DIRECTIONS - Provide again, from the entries below, every line from the one containing "of the hardware.**" through the one containing "- The granted", exactly as written, and no other line.

THE DATA -

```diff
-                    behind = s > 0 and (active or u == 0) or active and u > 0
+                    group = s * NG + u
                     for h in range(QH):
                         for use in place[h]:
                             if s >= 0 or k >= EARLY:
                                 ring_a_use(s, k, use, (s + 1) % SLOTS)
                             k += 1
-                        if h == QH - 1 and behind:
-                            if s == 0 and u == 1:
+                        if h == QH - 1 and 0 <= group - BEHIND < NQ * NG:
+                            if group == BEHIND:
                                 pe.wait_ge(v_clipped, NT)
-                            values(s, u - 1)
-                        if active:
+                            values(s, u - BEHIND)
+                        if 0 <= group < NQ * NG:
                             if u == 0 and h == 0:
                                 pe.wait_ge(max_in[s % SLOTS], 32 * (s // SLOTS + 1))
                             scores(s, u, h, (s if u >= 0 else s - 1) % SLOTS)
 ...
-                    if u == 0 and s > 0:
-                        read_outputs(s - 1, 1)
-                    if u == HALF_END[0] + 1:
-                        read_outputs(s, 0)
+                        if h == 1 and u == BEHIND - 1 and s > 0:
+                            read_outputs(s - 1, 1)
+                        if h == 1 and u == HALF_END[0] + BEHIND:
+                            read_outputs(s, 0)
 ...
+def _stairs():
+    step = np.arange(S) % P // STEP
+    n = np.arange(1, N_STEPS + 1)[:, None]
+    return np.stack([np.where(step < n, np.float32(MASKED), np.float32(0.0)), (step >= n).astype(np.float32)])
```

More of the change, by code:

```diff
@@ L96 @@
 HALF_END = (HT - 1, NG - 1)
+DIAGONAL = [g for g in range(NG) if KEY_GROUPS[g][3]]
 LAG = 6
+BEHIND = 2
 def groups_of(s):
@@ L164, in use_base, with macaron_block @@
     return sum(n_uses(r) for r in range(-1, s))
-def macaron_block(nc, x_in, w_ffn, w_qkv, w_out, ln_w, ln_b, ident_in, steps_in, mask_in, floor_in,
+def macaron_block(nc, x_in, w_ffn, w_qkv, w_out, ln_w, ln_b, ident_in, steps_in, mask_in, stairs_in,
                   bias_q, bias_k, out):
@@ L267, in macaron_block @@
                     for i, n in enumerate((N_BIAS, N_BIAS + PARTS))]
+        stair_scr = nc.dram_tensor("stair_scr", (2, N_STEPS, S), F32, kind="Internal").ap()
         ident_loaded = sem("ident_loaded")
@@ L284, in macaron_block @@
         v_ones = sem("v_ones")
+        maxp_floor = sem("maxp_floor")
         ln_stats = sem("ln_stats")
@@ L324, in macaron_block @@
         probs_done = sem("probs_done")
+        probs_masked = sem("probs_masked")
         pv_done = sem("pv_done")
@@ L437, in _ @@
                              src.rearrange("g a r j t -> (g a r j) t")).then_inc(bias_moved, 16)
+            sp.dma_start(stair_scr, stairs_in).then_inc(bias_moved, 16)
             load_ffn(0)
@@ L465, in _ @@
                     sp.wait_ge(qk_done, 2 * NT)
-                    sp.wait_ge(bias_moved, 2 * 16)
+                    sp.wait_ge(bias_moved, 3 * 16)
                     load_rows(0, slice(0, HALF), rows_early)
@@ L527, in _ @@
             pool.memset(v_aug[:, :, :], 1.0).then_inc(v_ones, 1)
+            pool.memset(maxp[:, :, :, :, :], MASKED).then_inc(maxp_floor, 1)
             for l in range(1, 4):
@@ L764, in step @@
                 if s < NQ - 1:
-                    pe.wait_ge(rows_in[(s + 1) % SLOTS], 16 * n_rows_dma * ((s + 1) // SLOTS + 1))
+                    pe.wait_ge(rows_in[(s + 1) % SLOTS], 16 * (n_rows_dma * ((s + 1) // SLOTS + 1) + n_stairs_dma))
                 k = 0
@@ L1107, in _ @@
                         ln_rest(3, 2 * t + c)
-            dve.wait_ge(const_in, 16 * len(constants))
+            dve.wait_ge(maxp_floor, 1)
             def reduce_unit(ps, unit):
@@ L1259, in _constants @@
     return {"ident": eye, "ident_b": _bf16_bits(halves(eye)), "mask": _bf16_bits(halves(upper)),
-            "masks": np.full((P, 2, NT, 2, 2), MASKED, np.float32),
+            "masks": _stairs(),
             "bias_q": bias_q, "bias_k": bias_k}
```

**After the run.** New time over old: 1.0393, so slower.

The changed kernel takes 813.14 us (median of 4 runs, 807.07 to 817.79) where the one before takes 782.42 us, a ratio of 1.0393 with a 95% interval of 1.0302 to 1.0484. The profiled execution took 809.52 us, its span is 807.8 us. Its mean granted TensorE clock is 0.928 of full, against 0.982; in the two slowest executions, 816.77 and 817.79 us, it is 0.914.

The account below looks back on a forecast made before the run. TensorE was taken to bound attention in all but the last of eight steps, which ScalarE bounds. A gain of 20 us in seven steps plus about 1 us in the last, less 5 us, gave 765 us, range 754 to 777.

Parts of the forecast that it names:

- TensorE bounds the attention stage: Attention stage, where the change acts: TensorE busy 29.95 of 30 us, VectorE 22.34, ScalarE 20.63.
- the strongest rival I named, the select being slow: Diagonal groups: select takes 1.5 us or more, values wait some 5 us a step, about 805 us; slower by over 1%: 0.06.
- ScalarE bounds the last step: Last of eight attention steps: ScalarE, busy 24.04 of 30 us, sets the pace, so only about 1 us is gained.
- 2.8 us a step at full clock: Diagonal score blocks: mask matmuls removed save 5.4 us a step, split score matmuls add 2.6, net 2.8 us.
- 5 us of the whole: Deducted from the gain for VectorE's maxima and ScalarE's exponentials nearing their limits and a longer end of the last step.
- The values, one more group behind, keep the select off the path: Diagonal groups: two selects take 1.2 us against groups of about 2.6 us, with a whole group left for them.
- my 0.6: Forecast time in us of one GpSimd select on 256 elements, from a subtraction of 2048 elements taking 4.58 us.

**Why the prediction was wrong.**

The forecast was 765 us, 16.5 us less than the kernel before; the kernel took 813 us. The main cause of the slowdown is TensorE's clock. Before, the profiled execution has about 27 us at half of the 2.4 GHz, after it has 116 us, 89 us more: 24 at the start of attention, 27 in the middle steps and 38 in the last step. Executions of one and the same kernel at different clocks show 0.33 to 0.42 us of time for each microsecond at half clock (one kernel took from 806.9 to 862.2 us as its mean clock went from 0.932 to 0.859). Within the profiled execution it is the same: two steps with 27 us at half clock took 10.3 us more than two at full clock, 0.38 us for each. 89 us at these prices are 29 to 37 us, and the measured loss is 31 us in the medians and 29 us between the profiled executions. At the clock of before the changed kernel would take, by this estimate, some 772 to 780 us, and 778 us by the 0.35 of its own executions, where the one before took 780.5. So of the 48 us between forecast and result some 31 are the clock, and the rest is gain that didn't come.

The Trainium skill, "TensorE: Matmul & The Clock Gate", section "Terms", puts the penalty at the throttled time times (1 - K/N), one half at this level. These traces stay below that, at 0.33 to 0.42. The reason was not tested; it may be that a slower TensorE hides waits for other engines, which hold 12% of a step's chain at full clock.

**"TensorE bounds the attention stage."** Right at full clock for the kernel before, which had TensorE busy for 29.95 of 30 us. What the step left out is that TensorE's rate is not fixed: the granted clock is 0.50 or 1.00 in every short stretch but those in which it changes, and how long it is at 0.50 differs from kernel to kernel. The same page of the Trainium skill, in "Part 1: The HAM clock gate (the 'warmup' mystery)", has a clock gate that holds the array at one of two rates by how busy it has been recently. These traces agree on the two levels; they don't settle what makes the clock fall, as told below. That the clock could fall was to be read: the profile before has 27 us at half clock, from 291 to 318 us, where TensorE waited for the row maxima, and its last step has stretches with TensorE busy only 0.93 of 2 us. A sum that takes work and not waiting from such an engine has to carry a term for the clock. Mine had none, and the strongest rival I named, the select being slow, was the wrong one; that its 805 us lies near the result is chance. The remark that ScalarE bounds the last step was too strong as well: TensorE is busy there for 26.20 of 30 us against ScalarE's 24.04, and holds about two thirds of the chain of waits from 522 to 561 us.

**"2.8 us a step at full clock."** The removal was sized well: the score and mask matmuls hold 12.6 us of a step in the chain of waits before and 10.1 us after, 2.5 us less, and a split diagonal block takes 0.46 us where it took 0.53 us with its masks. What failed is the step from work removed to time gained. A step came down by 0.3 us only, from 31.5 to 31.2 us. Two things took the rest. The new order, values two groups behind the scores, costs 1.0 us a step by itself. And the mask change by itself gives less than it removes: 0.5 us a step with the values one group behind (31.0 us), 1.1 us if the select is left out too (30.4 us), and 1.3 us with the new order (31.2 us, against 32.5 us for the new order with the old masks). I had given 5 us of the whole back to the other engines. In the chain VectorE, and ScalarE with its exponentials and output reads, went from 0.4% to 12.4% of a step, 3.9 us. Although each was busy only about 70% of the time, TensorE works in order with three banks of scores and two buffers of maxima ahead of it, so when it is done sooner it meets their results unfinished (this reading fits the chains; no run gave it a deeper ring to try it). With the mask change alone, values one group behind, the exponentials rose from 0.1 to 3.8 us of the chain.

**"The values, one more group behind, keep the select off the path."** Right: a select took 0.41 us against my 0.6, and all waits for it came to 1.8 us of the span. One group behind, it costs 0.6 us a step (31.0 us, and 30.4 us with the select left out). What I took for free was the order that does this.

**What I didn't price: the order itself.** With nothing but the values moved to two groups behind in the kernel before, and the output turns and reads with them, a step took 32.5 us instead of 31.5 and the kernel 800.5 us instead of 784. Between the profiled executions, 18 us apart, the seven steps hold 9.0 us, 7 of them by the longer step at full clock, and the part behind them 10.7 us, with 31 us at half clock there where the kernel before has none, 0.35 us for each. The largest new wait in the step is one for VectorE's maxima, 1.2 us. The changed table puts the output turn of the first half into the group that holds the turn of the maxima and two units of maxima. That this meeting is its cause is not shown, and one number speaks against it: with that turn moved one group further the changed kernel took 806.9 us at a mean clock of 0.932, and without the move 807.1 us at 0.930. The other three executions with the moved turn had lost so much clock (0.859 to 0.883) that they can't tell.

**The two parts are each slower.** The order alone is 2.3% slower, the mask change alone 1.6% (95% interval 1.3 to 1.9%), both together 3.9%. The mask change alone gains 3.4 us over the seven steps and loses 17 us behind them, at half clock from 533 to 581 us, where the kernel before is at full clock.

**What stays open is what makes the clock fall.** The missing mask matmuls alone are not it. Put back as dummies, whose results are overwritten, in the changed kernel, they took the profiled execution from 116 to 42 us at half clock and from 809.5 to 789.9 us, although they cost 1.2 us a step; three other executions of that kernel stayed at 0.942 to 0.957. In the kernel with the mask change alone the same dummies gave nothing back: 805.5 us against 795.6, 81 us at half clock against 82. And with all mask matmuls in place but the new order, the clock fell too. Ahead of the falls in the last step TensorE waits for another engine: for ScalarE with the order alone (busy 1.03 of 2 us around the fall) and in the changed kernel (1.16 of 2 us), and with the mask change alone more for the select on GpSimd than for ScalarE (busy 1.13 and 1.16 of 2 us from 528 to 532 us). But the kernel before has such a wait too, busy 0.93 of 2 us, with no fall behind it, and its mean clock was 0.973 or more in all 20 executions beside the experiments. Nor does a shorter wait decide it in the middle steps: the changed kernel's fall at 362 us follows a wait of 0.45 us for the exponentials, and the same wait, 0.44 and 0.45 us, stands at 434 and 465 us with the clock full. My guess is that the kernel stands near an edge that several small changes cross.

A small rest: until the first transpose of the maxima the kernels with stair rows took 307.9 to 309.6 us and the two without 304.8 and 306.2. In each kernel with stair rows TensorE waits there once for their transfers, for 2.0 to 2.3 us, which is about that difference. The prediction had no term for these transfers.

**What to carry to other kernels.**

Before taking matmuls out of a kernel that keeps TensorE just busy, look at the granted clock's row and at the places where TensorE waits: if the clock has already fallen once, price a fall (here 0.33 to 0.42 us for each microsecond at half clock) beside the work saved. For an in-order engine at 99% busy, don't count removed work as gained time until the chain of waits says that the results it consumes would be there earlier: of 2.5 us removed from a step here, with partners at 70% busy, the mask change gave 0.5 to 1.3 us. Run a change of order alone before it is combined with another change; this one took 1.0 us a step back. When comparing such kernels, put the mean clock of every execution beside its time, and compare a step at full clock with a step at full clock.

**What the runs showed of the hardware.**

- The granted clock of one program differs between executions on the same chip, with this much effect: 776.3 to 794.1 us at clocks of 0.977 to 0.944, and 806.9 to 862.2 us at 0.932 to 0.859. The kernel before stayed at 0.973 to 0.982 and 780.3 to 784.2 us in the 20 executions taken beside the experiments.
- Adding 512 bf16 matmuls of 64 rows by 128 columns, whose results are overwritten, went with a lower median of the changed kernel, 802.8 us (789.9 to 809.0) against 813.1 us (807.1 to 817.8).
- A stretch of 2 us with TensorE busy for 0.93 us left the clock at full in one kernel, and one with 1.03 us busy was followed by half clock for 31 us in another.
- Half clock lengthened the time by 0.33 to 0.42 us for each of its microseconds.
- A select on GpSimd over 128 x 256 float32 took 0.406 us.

THE COMPLETED TASK -
**What the runs showed of the hardware.**

- The granted clock of one program differs between executions on the same chip, with this much effect: 776.3 to 794.1 us at clocks of 0.977 to 0.944, and 806.9 to 862.2 us at 0.932 to 0.859. The kernel before stayed at 0.973 to 0.982 and 780.3 to 784.2 us in the 20 executions taken beside the experiments.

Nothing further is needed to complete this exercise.